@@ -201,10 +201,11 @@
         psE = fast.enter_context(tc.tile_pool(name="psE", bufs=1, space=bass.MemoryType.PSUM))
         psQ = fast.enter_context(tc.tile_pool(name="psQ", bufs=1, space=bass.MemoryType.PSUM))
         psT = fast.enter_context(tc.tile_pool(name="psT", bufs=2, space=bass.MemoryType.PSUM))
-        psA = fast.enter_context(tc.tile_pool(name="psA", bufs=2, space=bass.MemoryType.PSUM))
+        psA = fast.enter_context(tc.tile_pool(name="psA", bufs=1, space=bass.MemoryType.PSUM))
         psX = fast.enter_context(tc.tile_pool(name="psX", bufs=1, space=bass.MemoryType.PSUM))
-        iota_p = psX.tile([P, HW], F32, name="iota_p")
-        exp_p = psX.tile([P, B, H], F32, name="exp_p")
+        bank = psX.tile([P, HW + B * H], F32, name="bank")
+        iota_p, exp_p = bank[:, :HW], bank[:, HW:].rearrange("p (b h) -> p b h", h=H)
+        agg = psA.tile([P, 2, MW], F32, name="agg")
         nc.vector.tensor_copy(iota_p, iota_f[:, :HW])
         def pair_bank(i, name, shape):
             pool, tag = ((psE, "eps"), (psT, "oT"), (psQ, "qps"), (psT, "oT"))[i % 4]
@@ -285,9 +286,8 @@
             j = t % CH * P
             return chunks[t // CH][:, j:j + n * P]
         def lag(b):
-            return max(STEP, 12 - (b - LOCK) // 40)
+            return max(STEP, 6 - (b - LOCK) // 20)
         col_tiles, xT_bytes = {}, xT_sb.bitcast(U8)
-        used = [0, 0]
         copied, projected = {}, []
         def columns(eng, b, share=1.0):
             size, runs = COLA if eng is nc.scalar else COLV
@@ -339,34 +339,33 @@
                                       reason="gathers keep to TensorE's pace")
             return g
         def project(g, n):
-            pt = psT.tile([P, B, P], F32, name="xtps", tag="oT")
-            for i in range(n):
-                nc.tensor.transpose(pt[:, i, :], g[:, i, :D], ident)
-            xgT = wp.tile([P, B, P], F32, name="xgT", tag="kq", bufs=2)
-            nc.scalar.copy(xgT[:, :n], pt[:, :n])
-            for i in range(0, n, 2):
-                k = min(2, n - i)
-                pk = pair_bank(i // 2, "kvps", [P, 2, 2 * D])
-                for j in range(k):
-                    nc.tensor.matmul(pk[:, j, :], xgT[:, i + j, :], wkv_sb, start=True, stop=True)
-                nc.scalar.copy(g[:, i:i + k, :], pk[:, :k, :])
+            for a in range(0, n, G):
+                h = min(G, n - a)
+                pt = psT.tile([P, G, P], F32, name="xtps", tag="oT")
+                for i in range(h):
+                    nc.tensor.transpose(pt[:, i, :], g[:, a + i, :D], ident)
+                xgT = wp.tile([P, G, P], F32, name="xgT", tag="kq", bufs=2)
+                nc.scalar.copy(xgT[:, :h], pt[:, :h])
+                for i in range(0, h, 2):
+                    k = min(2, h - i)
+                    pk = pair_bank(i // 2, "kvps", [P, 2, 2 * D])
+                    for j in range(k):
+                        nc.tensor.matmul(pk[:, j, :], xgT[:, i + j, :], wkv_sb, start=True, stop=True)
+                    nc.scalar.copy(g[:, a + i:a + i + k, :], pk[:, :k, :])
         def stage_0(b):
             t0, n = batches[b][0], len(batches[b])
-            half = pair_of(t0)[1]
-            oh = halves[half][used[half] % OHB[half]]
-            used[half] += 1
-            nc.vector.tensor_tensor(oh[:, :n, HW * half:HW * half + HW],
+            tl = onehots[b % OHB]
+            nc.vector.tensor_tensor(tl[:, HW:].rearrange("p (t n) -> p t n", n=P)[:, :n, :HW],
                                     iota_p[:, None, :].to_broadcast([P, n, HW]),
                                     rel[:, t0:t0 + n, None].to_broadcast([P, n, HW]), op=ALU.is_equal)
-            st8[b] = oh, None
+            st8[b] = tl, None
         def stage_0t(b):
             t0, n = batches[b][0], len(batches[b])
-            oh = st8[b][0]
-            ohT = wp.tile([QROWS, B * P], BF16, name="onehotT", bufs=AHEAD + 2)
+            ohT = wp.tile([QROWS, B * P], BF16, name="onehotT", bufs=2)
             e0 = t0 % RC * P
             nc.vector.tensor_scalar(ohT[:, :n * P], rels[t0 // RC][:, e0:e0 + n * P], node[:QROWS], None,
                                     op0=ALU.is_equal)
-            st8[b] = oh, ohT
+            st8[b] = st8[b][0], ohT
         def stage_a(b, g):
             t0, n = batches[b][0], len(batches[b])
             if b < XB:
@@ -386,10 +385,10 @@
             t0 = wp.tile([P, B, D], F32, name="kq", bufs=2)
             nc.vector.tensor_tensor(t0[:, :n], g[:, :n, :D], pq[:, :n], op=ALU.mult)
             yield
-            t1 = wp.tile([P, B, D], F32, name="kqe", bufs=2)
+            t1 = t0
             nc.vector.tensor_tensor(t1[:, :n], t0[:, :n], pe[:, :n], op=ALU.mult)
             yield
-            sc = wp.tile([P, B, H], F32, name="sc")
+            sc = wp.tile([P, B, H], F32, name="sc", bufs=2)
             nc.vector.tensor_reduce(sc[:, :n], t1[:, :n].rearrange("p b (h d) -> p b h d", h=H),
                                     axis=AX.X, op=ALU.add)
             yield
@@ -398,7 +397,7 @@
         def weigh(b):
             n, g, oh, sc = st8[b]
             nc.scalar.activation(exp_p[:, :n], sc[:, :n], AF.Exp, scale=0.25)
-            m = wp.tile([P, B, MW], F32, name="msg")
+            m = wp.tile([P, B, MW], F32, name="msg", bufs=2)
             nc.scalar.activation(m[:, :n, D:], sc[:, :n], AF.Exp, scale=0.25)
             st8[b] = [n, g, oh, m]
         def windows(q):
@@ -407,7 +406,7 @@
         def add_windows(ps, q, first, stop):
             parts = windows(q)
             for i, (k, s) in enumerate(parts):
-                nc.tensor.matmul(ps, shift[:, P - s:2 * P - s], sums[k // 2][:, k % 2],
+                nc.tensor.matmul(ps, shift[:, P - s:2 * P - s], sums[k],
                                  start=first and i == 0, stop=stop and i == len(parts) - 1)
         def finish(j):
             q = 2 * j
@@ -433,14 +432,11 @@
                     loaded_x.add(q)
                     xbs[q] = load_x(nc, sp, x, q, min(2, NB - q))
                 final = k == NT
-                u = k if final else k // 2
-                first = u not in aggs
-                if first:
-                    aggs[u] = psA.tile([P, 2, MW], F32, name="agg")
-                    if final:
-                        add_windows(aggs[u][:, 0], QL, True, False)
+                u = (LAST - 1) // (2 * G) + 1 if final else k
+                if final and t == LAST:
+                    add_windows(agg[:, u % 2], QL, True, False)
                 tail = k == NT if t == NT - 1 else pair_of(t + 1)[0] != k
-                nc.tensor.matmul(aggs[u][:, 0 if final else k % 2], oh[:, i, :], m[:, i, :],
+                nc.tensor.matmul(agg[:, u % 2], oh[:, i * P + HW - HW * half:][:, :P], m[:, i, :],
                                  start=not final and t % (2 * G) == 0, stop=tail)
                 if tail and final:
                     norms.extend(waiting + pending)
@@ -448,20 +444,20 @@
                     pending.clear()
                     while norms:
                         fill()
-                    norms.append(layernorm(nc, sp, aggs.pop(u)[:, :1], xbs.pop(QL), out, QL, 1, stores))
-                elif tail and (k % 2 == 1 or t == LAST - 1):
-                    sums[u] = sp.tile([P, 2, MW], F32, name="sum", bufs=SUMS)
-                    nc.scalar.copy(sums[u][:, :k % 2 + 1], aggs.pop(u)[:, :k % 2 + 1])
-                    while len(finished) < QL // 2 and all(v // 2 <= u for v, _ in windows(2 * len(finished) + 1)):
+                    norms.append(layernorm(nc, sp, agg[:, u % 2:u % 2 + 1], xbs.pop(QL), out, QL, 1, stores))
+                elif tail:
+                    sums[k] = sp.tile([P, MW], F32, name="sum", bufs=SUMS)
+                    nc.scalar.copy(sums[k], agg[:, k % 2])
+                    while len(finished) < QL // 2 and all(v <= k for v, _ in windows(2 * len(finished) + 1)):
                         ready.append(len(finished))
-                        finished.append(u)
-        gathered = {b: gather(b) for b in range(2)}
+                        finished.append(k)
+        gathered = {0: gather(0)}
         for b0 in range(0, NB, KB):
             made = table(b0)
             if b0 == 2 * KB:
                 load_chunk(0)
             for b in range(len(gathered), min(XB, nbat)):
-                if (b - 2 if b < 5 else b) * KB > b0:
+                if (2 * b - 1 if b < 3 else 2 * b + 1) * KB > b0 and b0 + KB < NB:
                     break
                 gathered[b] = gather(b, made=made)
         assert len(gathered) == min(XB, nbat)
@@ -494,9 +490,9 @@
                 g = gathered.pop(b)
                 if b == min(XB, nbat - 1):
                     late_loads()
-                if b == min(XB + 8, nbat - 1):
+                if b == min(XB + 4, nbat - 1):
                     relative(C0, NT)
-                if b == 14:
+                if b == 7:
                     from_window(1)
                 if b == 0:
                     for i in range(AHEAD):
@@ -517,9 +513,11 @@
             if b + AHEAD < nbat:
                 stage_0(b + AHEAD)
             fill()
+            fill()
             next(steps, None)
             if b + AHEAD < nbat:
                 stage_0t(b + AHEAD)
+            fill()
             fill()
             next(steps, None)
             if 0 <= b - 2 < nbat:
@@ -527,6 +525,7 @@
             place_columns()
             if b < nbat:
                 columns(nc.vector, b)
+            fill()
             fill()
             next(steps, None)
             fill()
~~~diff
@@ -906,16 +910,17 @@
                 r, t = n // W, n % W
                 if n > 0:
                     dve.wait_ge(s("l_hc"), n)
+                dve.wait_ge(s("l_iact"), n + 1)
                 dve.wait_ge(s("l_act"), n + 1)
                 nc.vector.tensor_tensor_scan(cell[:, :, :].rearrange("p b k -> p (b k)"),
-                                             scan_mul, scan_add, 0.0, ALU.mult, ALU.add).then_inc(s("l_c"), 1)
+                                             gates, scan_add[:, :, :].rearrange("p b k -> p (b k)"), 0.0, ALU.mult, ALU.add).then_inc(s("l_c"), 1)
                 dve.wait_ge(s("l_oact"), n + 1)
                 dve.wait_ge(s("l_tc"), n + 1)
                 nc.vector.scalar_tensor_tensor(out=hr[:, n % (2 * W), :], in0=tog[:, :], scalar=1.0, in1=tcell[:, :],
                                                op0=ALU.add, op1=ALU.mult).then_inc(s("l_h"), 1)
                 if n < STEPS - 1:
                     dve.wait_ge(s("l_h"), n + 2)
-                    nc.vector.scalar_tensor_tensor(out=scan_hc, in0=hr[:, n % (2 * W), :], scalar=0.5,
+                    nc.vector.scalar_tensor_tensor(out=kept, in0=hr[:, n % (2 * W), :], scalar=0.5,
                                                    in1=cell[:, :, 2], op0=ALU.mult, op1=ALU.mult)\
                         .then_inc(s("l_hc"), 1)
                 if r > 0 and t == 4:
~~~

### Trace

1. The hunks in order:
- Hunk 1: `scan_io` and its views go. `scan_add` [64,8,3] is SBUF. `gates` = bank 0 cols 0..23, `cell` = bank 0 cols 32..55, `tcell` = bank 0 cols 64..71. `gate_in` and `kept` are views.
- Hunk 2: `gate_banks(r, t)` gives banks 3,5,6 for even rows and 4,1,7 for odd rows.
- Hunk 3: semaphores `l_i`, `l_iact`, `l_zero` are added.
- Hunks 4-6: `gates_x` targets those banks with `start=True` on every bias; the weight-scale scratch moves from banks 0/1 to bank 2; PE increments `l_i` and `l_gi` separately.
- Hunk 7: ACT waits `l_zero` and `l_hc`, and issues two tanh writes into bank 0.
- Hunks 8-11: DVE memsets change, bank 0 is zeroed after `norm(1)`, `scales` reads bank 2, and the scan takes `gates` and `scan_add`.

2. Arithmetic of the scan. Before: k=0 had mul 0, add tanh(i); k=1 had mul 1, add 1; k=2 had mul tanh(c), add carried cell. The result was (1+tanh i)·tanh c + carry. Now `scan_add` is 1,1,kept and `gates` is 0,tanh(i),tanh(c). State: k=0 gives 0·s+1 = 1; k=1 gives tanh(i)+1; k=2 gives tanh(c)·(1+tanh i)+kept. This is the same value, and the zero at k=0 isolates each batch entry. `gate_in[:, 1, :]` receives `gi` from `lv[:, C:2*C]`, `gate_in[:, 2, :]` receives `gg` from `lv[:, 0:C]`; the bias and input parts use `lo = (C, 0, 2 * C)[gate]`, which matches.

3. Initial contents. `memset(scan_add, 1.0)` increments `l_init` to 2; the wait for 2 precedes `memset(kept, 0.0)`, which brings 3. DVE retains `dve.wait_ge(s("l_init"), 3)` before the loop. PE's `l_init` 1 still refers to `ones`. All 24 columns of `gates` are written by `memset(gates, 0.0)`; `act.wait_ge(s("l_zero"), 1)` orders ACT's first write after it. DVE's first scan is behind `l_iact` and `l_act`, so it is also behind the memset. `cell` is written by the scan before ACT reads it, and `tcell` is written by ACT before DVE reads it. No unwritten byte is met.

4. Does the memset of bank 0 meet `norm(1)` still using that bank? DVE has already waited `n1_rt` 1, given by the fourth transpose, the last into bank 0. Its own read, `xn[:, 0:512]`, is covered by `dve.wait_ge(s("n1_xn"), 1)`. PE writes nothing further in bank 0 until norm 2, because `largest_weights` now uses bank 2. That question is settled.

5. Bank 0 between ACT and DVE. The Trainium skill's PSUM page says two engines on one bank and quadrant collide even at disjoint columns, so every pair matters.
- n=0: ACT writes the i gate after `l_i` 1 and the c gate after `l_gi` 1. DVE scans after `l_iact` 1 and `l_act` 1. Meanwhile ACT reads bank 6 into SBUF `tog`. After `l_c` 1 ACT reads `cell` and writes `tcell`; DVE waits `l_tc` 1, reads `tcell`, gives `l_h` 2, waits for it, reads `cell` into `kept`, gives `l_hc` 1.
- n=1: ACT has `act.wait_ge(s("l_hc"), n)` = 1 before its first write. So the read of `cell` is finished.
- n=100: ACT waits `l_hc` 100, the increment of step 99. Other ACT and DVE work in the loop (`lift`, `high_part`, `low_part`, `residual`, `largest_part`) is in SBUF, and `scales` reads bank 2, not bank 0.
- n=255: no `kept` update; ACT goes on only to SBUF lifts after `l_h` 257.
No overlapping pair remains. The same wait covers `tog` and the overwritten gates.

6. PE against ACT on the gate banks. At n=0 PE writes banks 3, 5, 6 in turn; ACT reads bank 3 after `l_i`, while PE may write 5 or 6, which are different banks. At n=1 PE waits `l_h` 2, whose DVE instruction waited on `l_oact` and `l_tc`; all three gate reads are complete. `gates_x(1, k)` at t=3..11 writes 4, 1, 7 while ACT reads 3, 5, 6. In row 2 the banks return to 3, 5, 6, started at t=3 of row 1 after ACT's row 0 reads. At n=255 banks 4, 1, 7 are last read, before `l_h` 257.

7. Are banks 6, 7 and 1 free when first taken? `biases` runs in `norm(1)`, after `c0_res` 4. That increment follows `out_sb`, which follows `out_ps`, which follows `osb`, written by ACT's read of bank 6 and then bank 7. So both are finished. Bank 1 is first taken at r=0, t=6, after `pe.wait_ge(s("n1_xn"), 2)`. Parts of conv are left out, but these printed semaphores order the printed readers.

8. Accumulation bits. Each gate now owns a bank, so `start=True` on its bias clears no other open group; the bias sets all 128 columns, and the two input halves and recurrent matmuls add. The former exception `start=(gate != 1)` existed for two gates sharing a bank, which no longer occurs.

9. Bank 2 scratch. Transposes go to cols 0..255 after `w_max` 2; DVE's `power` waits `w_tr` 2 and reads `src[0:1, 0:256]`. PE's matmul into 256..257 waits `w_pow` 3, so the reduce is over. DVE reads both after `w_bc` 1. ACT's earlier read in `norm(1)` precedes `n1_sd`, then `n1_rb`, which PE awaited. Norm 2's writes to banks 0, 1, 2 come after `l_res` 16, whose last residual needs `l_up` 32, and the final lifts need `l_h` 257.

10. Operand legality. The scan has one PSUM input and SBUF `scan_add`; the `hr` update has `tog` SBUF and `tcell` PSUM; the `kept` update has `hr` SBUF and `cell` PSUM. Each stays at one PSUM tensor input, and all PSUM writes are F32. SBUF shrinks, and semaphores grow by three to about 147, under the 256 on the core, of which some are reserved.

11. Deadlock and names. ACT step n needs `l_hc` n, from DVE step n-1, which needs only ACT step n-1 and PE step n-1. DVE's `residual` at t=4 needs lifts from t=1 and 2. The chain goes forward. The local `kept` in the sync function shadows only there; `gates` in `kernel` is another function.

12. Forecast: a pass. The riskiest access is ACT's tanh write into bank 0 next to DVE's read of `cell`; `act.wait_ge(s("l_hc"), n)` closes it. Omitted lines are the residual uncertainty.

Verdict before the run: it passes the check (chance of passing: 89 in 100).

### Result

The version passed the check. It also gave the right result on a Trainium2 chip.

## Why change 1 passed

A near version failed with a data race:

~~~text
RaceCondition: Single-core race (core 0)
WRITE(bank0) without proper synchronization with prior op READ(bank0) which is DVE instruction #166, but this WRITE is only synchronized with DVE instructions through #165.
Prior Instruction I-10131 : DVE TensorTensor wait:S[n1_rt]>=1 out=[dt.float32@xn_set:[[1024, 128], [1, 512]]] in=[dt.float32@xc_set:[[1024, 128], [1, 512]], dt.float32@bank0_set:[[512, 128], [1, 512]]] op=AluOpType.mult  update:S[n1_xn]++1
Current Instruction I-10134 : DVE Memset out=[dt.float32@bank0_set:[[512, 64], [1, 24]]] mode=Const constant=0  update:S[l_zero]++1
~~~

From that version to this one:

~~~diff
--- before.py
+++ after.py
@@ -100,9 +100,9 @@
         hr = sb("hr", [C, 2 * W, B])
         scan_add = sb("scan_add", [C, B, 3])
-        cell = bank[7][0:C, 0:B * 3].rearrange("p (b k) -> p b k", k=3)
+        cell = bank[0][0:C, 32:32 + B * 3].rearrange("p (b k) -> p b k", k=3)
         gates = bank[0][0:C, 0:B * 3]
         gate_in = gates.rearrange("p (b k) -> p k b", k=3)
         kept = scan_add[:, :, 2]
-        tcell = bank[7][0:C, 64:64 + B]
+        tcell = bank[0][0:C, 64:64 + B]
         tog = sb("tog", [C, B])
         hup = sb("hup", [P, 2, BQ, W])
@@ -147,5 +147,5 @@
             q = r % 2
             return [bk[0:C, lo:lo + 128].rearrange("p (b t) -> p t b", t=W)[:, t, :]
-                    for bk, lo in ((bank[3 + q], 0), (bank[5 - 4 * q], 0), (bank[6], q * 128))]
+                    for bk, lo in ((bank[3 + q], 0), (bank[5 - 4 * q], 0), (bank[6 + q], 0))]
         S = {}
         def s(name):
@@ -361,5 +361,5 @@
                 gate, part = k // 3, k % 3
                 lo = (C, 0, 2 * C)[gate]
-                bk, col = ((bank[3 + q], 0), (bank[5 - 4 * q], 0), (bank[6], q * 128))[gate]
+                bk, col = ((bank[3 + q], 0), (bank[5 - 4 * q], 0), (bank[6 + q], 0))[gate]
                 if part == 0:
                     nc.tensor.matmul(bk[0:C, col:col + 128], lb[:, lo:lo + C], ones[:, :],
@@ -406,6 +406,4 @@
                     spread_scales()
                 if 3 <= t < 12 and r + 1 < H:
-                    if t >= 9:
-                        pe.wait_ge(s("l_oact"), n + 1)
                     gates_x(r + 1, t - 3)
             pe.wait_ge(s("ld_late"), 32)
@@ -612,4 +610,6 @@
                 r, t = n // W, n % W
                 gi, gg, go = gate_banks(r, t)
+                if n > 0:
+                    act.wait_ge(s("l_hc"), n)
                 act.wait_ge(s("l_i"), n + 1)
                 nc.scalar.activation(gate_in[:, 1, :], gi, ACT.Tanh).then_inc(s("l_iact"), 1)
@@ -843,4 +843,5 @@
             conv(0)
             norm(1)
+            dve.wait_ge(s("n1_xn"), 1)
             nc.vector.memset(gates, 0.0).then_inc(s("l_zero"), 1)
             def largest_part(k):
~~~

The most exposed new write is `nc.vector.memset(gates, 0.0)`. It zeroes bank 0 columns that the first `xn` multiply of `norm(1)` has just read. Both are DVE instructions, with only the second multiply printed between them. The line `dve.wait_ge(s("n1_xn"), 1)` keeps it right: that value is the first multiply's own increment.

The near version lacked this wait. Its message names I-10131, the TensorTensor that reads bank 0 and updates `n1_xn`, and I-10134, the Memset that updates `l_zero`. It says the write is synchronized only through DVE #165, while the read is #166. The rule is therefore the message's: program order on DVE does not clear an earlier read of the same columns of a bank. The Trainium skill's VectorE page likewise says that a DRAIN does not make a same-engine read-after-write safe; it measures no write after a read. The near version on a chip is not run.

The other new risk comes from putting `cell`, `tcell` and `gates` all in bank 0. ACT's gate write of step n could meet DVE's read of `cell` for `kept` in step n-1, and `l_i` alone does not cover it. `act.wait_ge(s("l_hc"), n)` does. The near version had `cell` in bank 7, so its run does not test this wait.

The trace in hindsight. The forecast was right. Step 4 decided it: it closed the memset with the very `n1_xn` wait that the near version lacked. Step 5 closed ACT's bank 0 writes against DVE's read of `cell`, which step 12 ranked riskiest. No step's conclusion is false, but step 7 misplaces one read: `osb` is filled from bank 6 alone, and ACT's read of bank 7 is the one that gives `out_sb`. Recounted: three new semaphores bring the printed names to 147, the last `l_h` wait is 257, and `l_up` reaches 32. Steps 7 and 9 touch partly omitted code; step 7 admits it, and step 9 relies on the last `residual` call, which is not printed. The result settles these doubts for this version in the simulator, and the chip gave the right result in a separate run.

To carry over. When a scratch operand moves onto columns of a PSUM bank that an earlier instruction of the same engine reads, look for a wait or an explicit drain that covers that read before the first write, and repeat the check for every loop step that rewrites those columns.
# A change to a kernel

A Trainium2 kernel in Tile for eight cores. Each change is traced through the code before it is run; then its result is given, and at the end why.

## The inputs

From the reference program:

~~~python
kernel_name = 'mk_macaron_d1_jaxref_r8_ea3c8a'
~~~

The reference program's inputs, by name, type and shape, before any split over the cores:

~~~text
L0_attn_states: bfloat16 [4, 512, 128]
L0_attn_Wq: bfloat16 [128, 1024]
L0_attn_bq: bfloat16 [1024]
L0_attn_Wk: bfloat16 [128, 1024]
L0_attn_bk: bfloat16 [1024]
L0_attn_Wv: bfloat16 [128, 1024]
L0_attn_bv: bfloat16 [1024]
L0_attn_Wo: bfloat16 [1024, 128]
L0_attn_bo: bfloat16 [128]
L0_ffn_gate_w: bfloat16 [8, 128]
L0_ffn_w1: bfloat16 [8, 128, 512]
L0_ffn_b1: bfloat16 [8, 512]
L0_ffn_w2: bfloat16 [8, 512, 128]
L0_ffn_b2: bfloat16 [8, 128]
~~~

++++++++++++++++++++

* **Work order**
In the entries above, find the line holding "- n=1: ACT has" and the line holding "No overlapping pair"; print both of them and every line between, exactly, and nothing else.

* **Answer to the problem**
- n=1: ACT has `act.wait_ge(s("l_hc"), n)` = 1 before its first write. So the read of `cell` is finished.
- n=100: ACT waits `l_hc` 100, the increment of step 99. Other ACT and DVE work in the loop (`lift`, `high_part`, `low_part`, `residual`, `largest_part`) is in SBUF, and `scales` reads bank 2, not bank 0.
- n=255: no `kept` update; ACT goes on only to SBUF lifts after `l_h` 257.
No overlapping pair remains. The same wait covers `tog` and the overwritten gates.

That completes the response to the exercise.